Of Love and Tragedy in the Shadow of 50 Years of Struggle by Mark Anthony Neal

On September 14, 1963, a group of men in Birmingham, AL were implementing the final plans for a dynamite attack that would take the lives of four little girls in the 16th Street Baptist Church the next day. Those little girls are the most well known of the six Black children who would lose their lives to racial violence that day.
Hundreds of miles away in Baltimore, MD, Elsie Eleanor Robinson and Arthur C. Neal were putting the final touches on the next day wedding ceremony, that would mark the beginning of 45 years of matrimony (till death did they part), unaware that the date of their planned nuptials would linger forever in the American imagination.
In the years that I shared the earth with my parents, they never once mentioned the drama that played out that day in Birmingham, even in relation to their wedding day. The historical connection only became apparent to me a few months ago, as I sat at a public viewing of Spike Lee’s Four Little Girlswith my ten-year-old daughter Camille, and had one of those a-ha moments.
I’m sure there are thousands of Black partners, who can mark the boundaries of their love and commitment to each other around the violence, trauma and tragedy that our community bore witness to during the Jim Crow era and the valiant struggle for Black Freedom that the era inspired.
Just as I am sure that the pain of those days—which drove my father from the deep south to New York City in the first place—were largely the reason that my parents never felt compelled to talk to me about that day in Birmingham, that day in America, or any of the everydays that undermined this country’s stated belief in liberty and justice for all.
My parents were not movement people. The only hints I ever had of their awareness of the events that shaped the world that they birthed me into were the ever present dime-store portraits of Martin Luther King, Jr. and John Fitzgerald Kennedy, a large blue-and-white button from the Poor People’s Campaign (which they never uttered a word to me about) and the “Jimmy Carter 1980” button they came home with after attending a campaign dinner for the then President. Carter’s 1976 campaigned was the first time my father registered to vote.
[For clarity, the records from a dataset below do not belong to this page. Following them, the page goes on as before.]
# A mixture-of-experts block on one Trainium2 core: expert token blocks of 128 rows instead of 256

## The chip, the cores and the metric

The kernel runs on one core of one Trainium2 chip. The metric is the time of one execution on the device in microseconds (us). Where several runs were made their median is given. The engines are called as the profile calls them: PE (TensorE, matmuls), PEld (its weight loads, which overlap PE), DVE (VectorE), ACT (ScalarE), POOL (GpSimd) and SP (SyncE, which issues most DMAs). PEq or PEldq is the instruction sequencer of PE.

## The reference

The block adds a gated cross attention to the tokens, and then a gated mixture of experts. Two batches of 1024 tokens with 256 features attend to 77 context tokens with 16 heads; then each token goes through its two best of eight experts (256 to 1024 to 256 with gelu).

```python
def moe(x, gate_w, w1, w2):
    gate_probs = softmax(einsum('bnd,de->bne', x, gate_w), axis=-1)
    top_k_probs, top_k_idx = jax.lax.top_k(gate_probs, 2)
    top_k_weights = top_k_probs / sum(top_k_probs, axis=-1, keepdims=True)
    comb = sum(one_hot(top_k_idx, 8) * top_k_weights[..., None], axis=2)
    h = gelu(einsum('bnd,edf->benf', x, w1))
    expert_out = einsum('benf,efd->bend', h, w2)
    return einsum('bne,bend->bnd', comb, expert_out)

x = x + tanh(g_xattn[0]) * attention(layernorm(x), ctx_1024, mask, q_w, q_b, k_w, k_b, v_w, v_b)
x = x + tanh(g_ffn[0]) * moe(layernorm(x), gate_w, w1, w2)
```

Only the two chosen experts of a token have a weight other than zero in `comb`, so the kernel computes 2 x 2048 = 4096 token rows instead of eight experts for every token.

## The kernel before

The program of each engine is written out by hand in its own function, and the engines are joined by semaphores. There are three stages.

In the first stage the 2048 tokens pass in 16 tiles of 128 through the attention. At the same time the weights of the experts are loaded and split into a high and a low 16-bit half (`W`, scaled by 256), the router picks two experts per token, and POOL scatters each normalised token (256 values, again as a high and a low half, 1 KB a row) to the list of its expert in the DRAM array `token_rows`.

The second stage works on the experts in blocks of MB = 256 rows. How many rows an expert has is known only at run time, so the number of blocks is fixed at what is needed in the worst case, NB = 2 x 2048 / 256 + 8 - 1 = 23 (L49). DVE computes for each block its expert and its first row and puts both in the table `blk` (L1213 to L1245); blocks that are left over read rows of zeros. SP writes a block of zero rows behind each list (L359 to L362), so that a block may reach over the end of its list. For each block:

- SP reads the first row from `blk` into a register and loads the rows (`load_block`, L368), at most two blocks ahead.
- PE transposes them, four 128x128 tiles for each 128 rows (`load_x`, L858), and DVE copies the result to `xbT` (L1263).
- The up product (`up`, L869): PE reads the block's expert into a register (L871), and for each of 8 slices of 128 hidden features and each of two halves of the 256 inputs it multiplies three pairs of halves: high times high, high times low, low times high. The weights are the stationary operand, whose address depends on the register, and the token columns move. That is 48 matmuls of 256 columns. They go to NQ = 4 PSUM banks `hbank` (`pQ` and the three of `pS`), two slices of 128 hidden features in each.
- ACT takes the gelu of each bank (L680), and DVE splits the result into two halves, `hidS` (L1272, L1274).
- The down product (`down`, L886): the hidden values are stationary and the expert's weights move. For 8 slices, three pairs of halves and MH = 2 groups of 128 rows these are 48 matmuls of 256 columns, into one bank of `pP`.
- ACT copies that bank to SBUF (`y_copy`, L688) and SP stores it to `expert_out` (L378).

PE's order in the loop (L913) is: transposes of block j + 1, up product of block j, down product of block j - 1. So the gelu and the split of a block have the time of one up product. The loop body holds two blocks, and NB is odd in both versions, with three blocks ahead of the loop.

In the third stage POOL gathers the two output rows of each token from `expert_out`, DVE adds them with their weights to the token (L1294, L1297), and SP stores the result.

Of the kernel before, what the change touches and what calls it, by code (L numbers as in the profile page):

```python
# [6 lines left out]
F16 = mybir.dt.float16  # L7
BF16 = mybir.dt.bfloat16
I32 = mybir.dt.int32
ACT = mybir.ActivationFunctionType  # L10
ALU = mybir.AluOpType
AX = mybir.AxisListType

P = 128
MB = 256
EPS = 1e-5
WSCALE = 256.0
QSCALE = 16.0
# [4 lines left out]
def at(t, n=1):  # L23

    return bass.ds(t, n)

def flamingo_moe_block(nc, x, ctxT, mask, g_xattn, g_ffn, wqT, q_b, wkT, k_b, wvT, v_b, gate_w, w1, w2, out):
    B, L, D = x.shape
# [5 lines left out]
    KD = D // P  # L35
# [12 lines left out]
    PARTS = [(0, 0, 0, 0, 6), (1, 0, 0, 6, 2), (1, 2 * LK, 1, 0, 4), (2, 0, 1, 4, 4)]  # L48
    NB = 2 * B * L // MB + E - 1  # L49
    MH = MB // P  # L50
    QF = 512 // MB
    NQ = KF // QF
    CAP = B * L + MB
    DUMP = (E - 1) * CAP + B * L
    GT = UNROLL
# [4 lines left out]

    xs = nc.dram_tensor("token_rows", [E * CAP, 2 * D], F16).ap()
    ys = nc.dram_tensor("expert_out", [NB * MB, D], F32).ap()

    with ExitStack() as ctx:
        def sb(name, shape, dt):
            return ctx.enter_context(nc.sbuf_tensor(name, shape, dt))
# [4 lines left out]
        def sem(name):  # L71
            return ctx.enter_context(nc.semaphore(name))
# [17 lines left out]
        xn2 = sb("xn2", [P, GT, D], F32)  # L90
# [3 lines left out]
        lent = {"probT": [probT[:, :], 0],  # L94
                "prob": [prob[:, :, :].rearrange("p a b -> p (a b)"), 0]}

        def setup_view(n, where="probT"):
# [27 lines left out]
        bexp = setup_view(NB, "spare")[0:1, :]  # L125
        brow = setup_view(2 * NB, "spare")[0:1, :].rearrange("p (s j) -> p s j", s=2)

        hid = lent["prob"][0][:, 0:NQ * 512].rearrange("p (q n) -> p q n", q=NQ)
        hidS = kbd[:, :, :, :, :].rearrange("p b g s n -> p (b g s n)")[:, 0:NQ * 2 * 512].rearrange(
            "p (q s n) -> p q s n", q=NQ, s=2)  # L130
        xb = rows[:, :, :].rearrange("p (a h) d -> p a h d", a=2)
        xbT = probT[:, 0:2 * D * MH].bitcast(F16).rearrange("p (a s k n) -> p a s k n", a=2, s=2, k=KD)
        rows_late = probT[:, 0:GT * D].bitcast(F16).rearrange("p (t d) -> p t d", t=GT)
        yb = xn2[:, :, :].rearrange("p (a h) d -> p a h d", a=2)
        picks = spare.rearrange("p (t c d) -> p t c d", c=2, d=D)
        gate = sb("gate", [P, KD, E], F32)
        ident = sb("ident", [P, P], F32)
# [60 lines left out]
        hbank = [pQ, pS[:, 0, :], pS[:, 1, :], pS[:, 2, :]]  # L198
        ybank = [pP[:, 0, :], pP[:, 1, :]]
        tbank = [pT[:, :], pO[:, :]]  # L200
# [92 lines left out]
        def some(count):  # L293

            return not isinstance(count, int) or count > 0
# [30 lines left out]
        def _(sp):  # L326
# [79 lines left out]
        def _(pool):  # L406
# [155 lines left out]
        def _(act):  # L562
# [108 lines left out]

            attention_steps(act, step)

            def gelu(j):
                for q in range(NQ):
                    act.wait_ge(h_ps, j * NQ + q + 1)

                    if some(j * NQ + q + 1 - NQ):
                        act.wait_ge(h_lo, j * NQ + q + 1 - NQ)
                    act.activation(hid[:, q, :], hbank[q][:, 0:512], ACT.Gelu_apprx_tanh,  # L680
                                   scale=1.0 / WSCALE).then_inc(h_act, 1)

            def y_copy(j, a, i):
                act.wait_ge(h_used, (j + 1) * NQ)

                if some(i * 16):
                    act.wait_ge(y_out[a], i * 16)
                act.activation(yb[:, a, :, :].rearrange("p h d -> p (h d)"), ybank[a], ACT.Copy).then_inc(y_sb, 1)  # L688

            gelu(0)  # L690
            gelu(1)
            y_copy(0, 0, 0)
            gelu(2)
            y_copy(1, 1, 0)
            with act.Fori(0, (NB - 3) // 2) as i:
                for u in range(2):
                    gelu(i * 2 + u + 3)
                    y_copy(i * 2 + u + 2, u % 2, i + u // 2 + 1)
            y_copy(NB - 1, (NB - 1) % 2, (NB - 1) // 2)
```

Yet both my parents were members of powerful municipal unions in New York City. My mother, the more active of my two parents, never, ever, explained why she dragged me along to labor meetings, though by age 10, I knew who Charlie Hughes—the president of Local 372—was. Hughes led a union largely comprised of Black and Latino women school lunch workers; it was his activism that granted those women to summer salaries and the kinds of benefits that my mother used to earned her college degree, and later Master’s degree—and leave the lunchroom for the classroom, where she became a classroom aide, and later Special Education teacher.
These are the kinds of victories that often get left out of the official details of the Civil Rights era, and perhaps, the reason why folk like my parents, didn’t see any significance in the lives they lived in the shadow of the movement. Indeed the story of the movement is really about the people who took no official stances, did not participate in any marches or join any organizations of note, but who simply continued to live lives of integrity and meaning, despite the tragedies that broke out among them, often on a daily basis.
The ten year-old who watched Four Little Girls with me that recent summer day possesses a natural curiosity and memory, that makes clear that she will be the family historian. Though her grandparents might not have found any added significance to their lives, I’m sure she will never fail to remind her children of the great-grandparents who were married on a day that changed America forever—yet still continued to live lives that make their own lives possible.